Thursday, March 17, 2011

Continuing Irresolution

My frustration with this whole continuing resolution mess in Washington is summed up by freshman Rep. Lankford (R-OK). In an interview with Radio America, Rep. Lankford defends the continuing resolutions with the statement "We're cutting 2 billion per week". Well, let's do a little math, shall we?

The first number we need to know is 14 trillion. That is the commonly accepted total budget deficit right now (not that I believe that, but for the sake of argument we'll use that number). The second number we need to know is 104 billion. That is 2 billion per week times 52 weeks. That is the amount that will be cut from the deficit if Rep. Lankford's pace continues. So what percent of 14 trillion is 104 billion?

Let's start with an easy one to show the formula. What percentage of 100 is 50? We all know it's 50%, but how do we do the math? Well, we make a fraction. The bottom number (the denominator) is the number we want to determine the fraction of, in this case 100. Then we put the other number on the top of the fraction (the numerator). So in this case, the fraction is 50/100, which can be said as "fifty over one hundred" or "fifty one-hundredths".

All you sixth-grade math students can see that we can reduce this fraction by asking which numbers can be evenly divided into both numerator and denominator. I can see several: 2, 5, 10, 25, and 50. I'll take the largest to eliminate steps, so 50/100 becomes 1/2, or "one half". We all know that "one half" is fifty percent.

It's easier to show it in decimals, so we would express our 50/100 in decimal notation as .50 - fifty one-hundredths. To express any decimal number as a percent, you multiply it by 100 which is the same as moving the decimal point two places to the right, which gives you 50. - that is, fifty percent. This is how we calculate batting average, save percentage, winning percentage, all kinds of things.

So using this formula with our actual numbers, the equation is 104,000,000,000 (that's our 104 billion) over 14,000,000,000,000 (14 trillion) which comes out to .007428571429 according to my handy-dandy Casio calculator (and Microsoft Excel confirms it). Multiply that by 100 to move the decimal point for our percentage, that gives us .7428571429 percent. Let's just round that off and say .74 percent.

Folks, that is three-quarters of one percent. Less than one percent. Or put it another way: for every $100 of deficit, Rep. Lankford and his colleagues are cutting seventy-five cents.

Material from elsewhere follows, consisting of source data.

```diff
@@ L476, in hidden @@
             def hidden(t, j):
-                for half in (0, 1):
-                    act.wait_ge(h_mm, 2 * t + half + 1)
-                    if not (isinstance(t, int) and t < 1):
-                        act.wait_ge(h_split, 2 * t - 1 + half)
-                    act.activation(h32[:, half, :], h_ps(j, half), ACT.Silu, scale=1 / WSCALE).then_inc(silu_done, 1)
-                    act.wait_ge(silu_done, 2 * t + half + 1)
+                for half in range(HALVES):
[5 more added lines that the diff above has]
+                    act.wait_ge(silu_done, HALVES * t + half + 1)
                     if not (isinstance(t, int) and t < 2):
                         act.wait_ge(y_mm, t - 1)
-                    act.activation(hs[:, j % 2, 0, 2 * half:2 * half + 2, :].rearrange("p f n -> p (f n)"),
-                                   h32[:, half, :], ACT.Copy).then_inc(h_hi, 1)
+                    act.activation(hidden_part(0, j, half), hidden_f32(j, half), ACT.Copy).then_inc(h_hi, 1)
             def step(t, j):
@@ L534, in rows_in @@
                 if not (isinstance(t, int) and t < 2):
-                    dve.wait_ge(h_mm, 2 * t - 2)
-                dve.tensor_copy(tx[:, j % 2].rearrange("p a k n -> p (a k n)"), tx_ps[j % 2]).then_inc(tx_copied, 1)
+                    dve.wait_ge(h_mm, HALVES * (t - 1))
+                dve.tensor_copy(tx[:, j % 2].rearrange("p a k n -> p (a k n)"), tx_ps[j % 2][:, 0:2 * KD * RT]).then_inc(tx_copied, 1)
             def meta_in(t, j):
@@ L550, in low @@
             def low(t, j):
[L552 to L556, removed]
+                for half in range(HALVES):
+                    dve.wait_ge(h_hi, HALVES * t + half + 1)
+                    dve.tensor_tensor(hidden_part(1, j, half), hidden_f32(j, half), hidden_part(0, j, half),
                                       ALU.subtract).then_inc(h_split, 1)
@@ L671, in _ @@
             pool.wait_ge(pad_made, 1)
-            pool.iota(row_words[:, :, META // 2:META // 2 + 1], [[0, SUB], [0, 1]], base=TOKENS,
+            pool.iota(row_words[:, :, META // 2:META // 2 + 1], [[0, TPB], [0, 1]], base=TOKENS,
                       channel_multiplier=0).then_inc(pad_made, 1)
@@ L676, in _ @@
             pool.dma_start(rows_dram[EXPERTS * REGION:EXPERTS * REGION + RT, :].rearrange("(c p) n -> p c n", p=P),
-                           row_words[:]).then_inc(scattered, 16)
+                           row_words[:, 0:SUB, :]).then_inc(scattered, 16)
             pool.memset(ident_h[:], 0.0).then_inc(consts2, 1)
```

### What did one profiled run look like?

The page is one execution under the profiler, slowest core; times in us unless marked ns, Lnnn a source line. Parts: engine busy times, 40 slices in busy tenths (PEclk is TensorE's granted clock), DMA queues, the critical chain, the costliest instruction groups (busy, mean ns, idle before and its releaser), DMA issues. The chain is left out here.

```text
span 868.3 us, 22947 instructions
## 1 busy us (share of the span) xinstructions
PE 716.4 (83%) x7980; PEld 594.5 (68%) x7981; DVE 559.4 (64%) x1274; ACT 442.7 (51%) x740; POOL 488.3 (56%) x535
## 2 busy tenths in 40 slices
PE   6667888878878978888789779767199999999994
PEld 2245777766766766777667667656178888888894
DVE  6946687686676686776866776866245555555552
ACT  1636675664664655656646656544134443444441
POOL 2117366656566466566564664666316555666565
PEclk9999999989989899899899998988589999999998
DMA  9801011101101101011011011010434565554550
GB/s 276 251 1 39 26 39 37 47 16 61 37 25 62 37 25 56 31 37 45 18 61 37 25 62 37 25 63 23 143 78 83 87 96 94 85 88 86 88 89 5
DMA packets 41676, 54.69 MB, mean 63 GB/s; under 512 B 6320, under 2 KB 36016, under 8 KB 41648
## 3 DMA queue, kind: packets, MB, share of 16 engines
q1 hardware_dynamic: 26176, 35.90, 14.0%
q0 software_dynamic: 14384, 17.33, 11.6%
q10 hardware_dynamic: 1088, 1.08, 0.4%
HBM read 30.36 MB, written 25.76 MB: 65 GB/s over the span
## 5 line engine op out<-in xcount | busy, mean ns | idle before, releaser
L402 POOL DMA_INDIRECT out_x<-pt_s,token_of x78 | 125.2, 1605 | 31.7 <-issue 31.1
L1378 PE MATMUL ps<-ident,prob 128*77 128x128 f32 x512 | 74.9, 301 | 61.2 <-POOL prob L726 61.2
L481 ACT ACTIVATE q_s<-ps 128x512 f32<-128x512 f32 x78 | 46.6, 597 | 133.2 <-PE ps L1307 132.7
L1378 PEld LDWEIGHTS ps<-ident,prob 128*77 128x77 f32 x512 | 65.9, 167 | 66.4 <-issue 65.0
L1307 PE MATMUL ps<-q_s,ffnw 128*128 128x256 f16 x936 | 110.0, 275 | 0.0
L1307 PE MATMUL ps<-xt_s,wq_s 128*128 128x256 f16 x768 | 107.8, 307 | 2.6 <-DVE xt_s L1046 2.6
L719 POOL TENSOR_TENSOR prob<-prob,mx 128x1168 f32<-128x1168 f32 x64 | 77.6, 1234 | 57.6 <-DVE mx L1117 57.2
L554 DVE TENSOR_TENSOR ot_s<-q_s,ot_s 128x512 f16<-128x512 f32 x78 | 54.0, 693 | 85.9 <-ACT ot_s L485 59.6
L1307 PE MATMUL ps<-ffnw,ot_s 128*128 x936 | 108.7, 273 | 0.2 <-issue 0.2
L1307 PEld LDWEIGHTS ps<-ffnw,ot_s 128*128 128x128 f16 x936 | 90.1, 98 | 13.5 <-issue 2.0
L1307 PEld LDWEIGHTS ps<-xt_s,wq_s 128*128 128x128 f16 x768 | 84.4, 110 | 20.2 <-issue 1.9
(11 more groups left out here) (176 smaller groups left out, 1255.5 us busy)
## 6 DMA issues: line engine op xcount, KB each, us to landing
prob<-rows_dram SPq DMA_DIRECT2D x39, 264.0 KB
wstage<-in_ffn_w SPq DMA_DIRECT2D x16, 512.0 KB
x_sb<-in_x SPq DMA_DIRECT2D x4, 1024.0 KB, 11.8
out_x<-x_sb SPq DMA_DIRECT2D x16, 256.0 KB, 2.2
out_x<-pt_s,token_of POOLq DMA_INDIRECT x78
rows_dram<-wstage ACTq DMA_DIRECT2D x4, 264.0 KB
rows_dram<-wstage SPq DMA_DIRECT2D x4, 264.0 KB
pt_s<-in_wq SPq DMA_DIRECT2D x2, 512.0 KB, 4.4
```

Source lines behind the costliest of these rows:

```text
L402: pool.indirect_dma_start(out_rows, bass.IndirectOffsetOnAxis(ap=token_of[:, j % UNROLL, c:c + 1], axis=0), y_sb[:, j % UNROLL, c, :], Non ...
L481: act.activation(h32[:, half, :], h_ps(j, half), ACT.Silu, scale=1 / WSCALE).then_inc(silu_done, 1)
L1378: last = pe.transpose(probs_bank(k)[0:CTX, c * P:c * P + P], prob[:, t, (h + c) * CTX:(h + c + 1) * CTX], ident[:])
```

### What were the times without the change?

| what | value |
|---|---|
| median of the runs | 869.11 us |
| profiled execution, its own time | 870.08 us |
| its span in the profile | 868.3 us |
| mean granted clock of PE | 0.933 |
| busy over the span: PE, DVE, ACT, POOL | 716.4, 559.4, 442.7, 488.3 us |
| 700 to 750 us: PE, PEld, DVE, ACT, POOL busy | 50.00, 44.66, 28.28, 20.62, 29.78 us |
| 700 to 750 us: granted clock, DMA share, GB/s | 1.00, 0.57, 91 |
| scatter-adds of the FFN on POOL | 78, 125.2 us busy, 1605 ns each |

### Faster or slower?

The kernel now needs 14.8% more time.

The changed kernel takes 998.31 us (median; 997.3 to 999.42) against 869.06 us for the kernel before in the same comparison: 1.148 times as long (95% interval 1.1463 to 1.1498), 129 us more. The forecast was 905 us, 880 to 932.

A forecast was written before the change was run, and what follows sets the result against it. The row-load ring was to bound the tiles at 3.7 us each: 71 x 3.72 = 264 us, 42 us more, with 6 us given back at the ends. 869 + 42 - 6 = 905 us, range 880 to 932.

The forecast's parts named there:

All this wrangling, all this speechifying, all the meetings and arguments and proposals and interviews - all for a lousy .74%. This is beyond appalling, beyond disgusting, and bears a passing resemblance to a great heaping mountain of male cow excrement. Only much, much worse.

Rep. Lankford, let me remind you and your fellow freshmen why you were voted into office last November: GET CONTROL OF WASHINGTON'S EXCESSIVE SPENDING!!!! With this kind of crapola you are spewing publicly, you are showing yourself to be no better than the one you replaced. YOU ARE NOT DOING YOUR JOB, SIR! GET WITH THE PROGRAM OR WE'LL FIND SOMEONE WHO WILL TO REPLACE YOU IN 2012!

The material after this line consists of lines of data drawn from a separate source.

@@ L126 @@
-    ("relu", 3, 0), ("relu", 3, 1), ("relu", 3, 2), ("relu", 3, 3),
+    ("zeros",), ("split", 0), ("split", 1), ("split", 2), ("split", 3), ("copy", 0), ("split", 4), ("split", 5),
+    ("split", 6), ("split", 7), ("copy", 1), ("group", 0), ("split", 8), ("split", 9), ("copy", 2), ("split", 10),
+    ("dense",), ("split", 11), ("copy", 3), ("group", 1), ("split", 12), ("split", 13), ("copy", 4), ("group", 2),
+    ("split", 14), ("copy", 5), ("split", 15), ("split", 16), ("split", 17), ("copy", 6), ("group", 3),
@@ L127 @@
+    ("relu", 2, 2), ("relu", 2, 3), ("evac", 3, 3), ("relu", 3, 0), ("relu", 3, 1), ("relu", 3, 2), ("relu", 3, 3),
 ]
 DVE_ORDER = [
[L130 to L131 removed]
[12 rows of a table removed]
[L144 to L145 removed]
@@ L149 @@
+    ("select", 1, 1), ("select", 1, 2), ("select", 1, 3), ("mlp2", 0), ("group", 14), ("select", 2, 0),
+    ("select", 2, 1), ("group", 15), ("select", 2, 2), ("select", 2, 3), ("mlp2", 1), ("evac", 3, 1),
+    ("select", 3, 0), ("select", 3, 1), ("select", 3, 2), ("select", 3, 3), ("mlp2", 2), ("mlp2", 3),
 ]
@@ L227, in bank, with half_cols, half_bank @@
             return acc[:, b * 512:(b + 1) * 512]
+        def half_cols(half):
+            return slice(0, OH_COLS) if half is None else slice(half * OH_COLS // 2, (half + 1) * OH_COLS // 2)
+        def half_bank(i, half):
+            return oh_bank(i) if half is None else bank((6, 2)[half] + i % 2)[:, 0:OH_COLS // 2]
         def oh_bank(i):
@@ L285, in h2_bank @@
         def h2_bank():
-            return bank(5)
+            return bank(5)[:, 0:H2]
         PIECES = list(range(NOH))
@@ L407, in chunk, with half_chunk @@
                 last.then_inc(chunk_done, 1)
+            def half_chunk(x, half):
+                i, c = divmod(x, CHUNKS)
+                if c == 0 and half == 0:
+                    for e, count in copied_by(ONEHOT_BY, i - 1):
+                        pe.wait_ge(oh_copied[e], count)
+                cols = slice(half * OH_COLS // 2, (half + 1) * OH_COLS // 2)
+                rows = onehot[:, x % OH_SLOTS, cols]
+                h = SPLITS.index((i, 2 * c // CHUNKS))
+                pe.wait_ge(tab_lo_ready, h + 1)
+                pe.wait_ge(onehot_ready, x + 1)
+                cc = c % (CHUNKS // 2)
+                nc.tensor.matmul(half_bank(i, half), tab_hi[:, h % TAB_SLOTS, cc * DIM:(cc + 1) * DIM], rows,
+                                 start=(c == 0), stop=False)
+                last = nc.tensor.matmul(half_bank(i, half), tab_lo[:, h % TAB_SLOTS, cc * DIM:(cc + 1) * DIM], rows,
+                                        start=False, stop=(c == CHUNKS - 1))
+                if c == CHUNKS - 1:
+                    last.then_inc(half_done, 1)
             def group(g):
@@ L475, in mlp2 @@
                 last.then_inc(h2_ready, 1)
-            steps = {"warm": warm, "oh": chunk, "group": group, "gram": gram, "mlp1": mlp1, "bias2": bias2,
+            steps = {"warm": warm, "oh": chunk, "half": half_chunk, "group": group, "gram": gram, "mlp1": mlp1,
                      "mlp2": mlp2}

Let me help you out. You have set your goal way too low, obviously, so let's give you a new goal by taking your original yearly goal (104 billion) and make it your weekly goal! That would lead you to cutting 5.408 trillion by this time next year. That's over one-third (38.6%) of the deficit in one year! THAT would be a much more worthy goal for you!

I'll go even farther for you. Here's a list of programs that could be cut completely from the budget:

Dept. of Education
Dept. of Commerce
Dept. of Interior
Dept. of Homeland Security

And here's a list of those that could be cut drastically:

That's just a start, Congressman. I'm sure you can come up with some more.